Rapid change, social upheaval, and insecurity have created a psychological crisis that religious extremists of all persuasions exploit by offering youths a sense of mission and paths to leadership.
As executive director of Interfaith Youth Core, Eboo Patel fosters international relationships based on mutual respect and shared values between religious young people. At the PUSH conference this summer in Minneapolis, Patel described the “youth bulge” and the increasing social complexity that shapes its attitudes, from evolving gender roles to disappearing traditional occupations to exposure to other cultures.

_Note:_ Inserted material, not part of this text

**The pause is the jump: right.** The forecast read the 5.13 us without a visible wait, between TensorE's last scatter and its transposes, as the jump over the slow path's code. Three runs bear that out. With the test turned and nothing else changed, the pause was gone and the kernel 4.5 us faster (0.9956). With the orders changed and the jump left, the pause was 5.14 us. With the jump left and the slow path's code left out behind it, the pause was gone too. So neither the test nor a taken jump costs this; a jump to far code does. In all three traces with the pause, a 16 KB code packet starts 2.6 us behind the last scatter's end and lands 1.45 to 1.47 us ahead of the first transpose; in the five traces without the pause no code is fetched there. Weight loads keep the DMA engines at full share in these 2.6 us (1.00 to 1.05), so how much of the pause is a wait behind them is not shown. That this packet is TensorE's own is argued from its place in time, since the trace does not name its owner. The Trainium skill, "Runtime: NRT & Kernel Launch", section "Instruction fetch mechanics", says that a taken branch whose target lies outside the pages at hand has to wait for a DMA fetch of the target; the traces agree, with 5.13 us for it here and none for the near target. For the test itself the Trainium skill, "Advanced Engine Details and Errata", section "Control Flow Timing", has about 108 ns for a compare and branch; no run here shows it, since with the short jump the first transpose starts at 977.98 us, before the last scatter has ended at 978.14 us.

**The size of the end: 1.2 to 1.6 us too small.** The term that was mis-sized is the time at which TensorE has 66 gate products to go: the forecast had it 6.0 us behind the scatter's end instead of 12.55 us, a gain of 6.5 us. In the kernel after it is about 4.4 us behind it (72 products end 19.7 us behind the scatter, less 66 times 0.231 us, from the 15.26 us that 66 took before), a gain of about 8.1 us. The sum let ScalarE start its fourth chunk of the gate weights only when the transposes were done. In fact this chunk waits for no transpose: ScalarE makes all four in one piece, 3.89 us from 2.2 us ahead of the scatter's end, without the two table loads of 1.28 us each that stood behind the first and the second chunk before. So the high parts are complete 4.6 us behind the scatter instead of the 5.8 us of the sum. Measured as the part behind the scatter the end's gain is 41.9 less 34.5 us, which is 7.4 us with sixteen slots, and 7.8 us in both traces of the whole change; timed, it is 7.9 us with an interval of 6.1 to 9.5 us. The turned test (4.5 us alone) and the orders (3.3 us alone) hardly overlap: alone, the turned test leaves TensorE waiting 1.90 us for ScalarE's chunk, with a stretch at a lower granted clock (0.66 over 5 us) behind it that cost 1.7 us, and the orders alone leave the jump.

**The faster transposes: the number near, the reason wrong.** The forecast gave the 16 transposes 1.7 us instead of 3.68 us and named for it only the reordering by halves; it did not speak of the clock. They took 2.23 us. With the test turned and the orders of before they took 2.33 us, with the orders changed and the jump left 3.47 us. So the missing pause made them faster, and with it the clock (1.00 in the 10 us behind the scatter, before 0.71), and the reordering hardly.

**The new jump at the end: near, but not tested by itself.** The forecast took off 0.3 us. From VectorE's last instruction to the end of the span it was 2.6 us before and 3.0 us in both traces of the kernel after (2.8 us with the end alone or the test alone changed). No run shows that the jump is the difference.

Meanwhile, pluralist societies such as our own tend to patronize the young with a pat on the head and no real responsibility. Young people, Patel asserts, want clear identity and powerful impact, and our challenge is how to nurture that in a diverse, democratic society.
One place for us to begin is to recognize that we need battalions of young, energized, interconnected, tech-savvy idealists, because they are the ones equipped to solve today’s daunting challenges. Everywhere I go, I encounter brilliant young people who are full of vision and entrepreneurial spirit. More and more, they give me cause for hope.
I got an extra dose of optimism when my middle son, Oliver, graduated from Wesleyan University in Middletown, Connecticut, in May. It was a perfect early summer day, and the excitement of graduation was heightened by the fact that Barack Obama was the last-minute replacement for an ailing Ted Kennedy.
Obama delivered a stirring call to service: “You can take your diploma, walk off this stage, and chase only after the big house and the nice suits and all the other things that our money culture says you should buy. . . . But I hope you don’t . . . because our individual salvation depends on collective salvation. . . . At a time of so much cynicism and so much doubt, we need you to make us believe again.”